FW: Serious bug in PGP - versions 5 and 6
Simpson, Sam
s.simpson@mia.co.uk
Thu, 24 Aug 2000 08:43:13 +0100
Sounds serious to me....Any comments from NAI staff?
Regards,
Sam Simpson
http://www.scramdisk.clara.net/
> -----Original Message-----
> From: Ross Anderson [mailto:Ross.Anderson@cl.cam.ac.uk]
> Sent: 24 August 2000 07:57
> To: ukcrypto@maillist.ox.ac.uk
> Subject: Serious bug in PGP - versions 5 and 6
>
>
> Ralf Senderek has found a horrendous bug in PGP versions 5 and 6.
> It's of scientific interest because it spectacularly confirms a
> prediction made by a number of us in the paper on `The Risks of Key
> Recovery, Key Escrow, and Trusted Third-Party Encryption'
> <http://www.cdt.org/crypto/risks98/> that key escrow would make it
> much more difficult than people thought to build secure systems.
>
> He's written a paper on his work and it's at
>
> http://senderek.de/security/key-experiments.html
>
> Since NAI joined the Key Recovery Alliance, PGP has supported
> "Additional Decryption Keys" which can be added to a public key. The
> sender will then encrypt the session key to these as well as to your
> main public key. The bug is that some versions of PGP respond to ADK
> subpackets in the non-signed part of the public key data structure.

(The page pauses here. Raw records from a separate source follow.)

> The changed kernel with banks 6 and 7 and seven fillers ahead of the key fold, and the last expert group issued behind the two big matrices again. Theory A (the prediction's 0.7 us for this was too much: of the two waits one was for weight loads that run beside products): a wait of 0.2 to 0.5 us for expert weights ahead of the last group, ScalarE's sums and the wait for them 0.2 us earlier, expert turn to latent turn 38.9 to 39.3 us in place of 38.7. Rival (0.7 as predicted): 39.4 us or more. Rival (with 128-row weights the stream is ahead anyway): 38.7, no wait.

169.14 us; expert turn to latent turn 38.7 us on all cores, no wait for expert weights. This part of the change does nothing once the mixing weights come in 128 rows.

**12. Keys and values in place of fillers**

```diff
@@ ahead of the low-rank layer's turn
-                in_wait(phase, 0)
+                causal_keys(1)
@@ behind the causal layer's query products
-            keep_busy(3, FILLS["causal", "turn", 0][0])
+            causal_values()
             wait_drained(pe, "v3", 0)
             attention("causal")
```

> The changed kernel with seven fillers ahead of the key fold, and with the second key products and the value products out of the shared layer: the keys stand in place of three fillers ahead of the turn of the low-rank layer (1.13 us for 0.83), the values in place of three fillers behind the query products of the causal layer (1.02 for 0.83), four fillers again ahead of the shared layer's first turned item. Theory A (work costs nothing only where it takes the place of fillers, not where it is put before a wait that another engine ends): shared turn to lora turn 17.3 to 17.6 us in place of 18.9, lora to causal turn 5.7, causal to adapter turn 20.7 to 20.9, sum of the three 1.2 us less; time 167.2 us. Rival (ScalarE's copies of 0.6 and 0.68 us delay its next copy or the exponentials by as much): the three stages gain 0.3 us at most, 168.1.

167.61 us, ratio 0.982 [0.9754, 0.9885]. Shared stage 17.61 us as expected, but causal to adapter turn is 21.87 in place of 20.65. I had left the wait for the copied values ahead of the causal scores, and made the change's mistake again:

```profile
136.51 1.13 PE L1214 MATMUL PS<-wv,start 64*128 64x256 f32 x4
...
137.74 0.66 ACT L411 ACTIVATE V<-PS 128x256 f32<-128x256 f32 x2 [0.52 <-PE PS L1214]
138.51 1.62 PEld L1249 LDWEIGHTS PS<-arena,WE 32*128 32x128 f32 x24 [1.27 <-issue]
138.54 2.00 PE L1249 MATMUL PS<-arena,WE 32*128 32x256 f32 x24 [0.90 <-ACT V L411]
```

> The effect is that GCHQ can create a tampered version of your PGP
> public key containing a public key whose corresponding private key is
> also known to themselves, and circulate it. People who encrypt traffic
> to you will encrypt it to them too.
>
> The problem won't go away until all vulnerable versions of PGP are
> retired, since it's the sender who is responsible for encrypting to
> the ADKs, not the recipient.
>
> In the meantime there might be a nasty denial-of-service attack in
> which bad guys upload tampered versions of everybody's public keys to
> all the public keyrings.
>
> Ross
>
>
> > PS: my student Steve Early has trawled the PGP-6.5.1i-beta2 source
> > code and found the bug:
> >
> > In file libs/pgpcdk/priv/keys/keys/pgpRngPub.c, I see two functions:
> > one called ringKeyFindSubpacket(), which finds a subpacket from a
> > self-signature packet, and ringKeyAdditionalRecipientRequestKey(),
> > which uses ringKeyFindSubpacket() to search for ADK subpackets.
> >
> > ringKeyFindSubpacket() is declared as follows:
> >
> > PGPByte const *
> > ringKeyFindSubpacket (RingObject *obj, RingSet const *set,
> > int subpacktype, unsigned nth,
> > PGPSize *plen, int *pcritical, int *phashed,
> PGPUInt32 *pcreation,
> > unsigned *pmatches, PGPError *error);
> >
> > In particular, the "phashed" parameter is used to return whether the
> > subpacket was in the hashed region. Now, looking at the call in
> > ringKeyAdditionalRecipientRequestKey() I see this:
> >
> > krpdata = ringKeyFindSubpacket (obj, set,
> > SIGSUB_KEY_ADDITIONAL_RECIPIENT_REQUEST,
> nth, &krdatalen,
> > &critical, NULL, NULL, &matches, error);
> >
> > ...the "phashed" value isn't checked (or even asked for)!
> >
> >
> > Fixing the bug, and generating BIG WARNINGS when ADKs are
> found in the
> > non-hashed area, should be trivial.